Some of the most debilitating human diseases – like Huntington’s disease – are caused by a mutation in just one of your roughly twenty thousand genes. Huntington’s is a fatal progressive neurodegenerative disorder, but despite knowing the gene that causes the disease, scientists have yet to find a cure or even an effective treatment.
A group of scientists from the University of Alberta are making progress, however. They’ve discovered a molecule that acts as a modifier for Huntington’s disease, slowing disease progression.
Huntington’s disease is caused by a repetitive expansion of a gene that produces a protein called huntington. The defectively elongated gene produces a similarly elongated and defective protein, which aggregates in the brain. These clumps of huntington protein eventually lead to the uncontrolled jerking body movements that characterize the disease as well as a variety of cognitive and psychiatric symptoms.
The University of Alberta scientists, led by Dr. Simonetta Sipione, identified a type of lipid called a ganglioside, specifically the ganglioside GM1, that slowed the progression of neurodegeneration and improved the disease symptoms in mouse models of Huntington’s disease.
This new research builds off previous work the group published in 2010, where they found that cells from human Huntington’s patients had deficits in GM1 production. The scientists noticed that the reduced GM1 levels were making these cells particularly vulnerable to a process called apoptosis, or programmed cell death.
Furthermore, when they artificially reduced levels of GM1 in healthy cells, the cells quickly started to resemble the cells from Huntington’s disease patients. This led Sipione and her colleagues to speculate that defective GM1 synthesis might be a causative factor in the pathogenesis of Huntington’s disease.

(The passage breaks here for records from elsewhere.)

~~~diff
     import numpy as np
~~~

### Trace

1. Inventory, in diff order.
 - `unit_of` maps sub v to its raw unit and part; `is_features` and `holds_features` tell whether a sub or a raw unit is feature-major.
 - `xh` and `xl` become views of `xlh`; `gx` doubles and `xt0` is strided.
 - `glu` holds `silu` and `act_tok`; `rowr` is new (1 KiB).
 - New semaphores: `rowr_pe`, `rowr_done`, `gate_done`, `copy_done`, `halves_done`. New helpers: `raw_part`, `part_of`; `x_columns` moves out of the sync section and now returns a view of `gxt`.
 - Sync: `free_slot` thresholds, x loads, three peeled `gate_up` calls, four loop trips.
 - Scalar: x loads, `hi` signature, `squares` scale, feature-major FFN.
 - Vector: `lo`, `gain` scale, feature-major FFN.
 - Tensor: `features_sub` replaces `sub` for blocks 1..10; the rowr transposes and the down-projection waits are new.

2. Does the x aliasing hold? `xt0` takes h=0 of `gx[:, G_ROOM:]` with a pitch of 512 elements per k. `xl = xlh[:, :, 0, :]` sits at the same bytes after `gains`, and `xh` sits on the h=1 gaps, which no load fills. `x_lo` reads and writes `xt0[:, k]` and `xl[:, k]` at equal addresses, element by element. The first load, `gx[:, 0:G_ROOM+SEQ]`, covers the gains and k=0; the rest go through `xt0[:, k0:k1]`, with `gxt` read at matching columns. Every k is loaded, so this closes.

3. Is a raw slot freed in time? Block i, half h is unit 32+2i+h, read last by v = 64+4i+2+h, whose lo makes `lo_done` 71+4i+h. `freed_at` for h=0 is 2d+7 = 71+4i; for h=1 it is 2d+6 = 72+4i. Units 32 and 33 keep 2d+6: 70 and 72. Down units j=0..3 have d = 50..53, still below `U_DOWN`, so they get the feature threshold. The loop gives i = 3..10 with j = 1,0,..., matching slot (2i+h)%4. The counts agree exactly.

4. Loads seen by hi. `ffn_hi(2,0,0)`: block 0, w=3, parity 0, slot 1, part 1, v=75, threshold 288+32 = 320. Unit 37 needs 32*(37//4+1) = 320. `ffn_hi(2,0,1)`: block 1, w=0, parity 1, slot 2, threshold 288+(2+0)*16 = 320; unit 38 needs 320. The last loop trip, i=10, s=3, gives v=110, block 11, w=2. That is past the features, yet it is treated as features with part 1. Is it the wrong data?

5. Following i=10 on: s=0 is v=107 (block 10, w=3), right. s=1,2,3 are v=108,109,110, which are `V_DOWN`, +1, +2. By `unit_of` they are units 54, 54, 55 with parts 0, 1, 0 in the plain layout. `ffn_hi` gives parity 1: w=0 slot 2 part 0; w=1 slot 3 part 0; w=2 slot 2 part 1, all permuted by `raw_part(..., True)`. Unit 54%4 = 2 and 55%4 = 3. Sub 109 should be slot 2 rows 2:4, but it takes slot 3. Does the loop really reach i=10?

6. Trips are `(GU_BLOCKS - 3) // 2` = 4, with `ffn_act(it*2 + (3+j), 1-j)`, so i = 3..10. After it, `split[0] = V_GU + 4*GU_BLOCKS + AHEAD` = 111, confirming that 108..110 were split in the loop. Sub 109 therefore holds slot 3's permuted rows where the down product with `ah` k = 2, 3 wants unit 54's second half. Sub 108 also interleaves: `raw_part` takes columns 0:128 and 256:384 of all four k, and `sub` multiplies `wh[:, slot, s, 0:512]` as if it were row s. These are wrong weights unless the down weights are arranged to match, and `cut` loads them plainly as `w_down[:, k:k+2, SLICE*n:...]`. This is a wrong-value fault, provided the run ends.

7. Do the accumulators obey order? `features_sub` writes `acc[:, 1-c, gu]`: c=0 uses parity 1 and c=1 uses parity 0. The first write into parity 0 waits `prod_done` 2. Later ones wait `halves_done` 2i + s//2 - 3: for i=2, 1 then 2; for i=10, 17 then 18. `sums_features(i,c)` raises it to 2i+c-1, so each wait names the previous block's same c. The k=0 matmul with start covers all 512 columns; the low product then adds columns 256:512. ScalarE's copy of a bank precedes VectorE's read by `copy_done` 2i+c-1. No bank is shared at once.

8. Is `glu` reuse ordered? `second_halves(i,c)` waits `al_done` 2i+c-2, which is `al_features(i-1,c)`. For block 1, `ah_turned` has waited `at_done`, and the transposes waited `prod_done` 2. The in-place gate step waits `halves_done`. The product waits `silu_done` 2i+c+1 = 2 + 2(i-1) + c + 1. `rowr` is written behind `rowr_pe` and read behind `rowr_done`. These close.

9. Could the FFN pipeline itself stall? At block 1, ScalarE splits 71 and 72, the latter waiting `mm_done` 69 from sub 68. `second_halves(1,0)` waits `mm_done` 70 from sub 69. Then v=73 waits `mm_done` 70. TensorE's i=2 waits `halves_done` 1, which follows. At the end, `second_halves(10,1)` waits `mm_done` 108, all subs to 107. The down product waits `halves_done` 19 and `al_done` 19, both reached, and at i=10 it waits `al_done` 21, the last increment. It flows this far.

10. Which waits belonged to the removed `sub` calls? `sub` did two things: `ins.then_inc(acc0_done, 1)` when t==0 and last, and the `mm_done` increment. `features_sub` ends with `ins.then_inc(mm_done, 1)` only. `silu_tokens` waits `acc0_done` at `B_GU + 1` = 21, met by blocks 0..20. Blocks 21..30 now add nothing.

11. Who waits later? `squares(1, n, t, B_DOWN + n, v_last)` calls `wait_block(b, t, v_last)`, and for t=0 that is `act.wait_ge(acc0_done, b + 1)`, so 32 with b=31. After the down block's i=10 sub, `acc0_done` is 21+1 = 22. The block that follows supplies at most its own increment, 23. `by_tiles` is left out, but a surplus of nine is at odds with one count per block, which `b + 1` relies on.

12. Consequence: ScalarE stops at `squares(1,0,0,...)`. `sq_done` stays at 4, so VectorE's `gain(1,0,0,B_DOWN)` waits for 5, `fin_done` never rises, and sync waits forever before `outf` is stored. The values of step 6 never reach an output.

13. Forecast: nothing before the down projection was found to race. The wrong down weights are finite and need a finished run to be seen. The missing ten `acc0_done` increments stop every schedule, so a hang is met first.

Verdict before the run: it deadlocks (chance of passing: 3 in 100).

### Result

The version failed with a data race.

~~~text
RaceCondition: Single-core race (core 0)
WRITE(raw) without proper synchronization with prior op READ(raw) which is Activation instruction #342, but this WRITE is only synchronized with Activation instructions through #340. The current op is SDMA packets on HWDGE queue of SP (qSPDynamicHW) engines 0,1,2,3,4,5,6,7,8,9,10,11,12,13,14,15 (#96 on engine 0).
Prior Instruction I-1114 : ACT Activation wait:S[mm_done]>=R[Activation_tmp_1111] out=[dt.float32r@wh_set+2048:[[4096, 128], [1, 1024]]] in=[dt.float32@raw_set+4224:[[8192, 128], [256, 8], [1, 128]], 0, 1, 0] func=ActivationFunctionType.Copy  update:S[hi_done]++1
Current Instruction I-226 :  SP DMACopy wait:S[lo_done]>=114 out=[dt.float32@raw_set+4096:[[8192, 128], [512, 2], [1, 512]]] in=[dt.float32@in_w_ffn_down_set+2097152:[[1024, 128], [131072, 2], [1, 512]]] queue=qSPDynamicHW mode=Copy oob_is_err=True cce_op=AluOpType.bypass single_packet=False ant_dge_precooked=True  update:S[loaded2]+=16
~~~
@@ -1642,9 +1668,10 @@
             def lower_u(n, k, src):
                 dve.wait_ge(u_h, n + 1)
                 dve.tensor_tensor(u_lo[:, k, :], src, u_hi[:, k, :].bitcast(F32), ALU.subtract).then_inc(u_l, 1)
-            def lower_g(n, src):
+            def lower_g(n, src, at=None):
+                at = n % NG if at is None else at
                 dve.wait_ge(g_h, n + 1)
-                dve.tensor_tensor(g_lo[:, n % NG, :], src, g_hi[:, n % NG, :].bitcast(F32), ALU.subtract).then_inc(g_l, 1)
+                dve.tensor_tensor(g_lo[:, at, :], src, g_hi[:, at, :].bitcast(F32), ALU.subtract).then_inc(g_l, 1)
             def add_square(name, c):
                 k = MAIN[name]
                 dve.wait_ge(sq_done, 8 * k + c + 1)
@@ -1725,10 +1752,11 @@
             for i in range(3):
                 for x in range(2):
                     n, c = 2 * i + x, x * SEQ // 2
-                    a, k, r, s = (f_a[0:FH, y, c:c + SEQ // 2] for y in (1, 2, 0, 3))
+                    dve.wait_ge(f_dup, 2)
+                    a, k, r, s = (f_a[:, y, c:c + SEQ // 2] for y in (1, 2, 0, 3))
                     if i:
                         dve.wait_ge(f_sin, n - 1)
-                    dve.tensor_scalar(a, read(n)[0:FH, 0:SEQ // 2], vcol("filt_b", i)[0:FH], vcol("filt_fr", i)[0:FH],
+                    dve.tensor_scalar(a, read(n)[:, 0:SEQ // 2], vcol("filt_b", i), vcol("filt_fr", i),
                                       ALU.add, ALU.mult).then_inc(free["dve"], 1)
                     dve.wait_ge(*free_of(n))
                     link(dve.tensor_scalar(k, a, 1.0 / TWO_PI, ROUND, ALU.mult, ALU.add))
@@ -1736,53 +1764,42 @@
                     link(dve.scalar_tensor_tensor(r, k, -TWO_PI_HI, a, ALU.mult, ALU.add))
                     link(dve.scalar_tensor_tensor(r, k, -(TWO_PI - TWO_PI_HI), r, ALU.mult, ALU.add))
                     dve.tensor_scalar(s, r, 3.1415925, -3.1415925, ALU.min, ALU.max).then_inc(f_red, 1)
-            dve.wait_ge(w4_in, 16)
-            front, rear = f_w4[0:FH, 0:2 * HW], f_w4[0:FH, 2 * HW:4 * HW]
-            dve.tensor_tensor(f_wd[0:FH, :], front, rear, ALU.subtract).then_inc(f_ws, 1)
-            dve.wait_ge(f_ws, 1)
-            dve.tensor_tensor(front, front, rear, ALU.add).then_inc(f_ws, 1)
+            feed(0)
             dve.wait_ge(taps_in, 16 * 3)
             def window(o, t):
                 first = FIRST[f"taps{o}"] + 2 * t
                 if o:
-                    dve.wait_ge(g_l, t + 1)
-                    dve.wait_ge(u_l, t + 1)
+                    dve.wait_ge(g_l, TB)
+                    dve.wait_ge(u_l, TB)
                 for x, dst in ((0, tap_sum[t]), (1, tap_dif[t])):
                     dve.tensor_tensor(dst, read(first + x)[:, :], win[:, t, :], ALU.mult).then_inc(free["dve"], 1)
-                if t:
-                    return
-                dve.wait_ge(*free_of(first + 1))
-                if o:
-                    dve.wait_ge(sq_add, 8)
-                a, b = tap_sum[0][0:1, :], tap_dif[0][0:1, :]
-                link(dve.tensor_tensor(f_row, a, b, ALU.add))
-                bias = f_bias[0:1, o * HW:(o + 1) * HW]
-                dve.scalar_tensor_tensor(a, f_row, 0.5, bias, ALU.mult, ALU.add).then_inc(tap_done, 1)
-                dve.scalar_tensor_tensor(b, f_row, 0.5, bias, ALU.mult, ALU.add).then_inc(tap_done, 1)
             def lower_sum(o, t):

In their latest article, published in EMBO Molecular Medicine, Sipione builds upon this theory, asking “can the symptoms of Huntington’s disease be improved by restoring GM1 to a healthy level?”
To answer this question, the scientists treated three different mouse models that together capture the whole spectrum of Huntington’s disease symptoms with GM1. The results were striking: all the symptoms that make Huntington’s disease a devastating illness – the debilitating movement deficits, the cognitive impairments, the psychiatric problems – were significantly improved with sustained GM1 administration. Increasing GM1 had a direct impact on the mutant huntington protein as well, markedly reducing its presence in the treated brains.
Sipione and her team recognize that while treatment with GM1 is not a cure for Huntington’s disease, it has the potential to be a powerful disease-modifying therapy. GM1 could alleviate the core symptoms of Huntington’s while simultaneously slowing the progression of the disease – something the University of Alberta scientists stress is urgently needed given the current lack of viable treatments.
This isn’t the first time GM1 has been explored therapeutically. In fact, several clinical trials have been completed testing GM1 as a treatment for Parkinson’s disease. In these trials, GM1 was able to significantly slow the progression of Parkinson’s symptoms. Critically, these trials show not only that GM1 can be effective therapeutically, but that it is safe for use in patients.
This may expedite the ultimate goal of the University of Alberta researchers – the translation of these new results into a clinical trial for Huntington’s disease.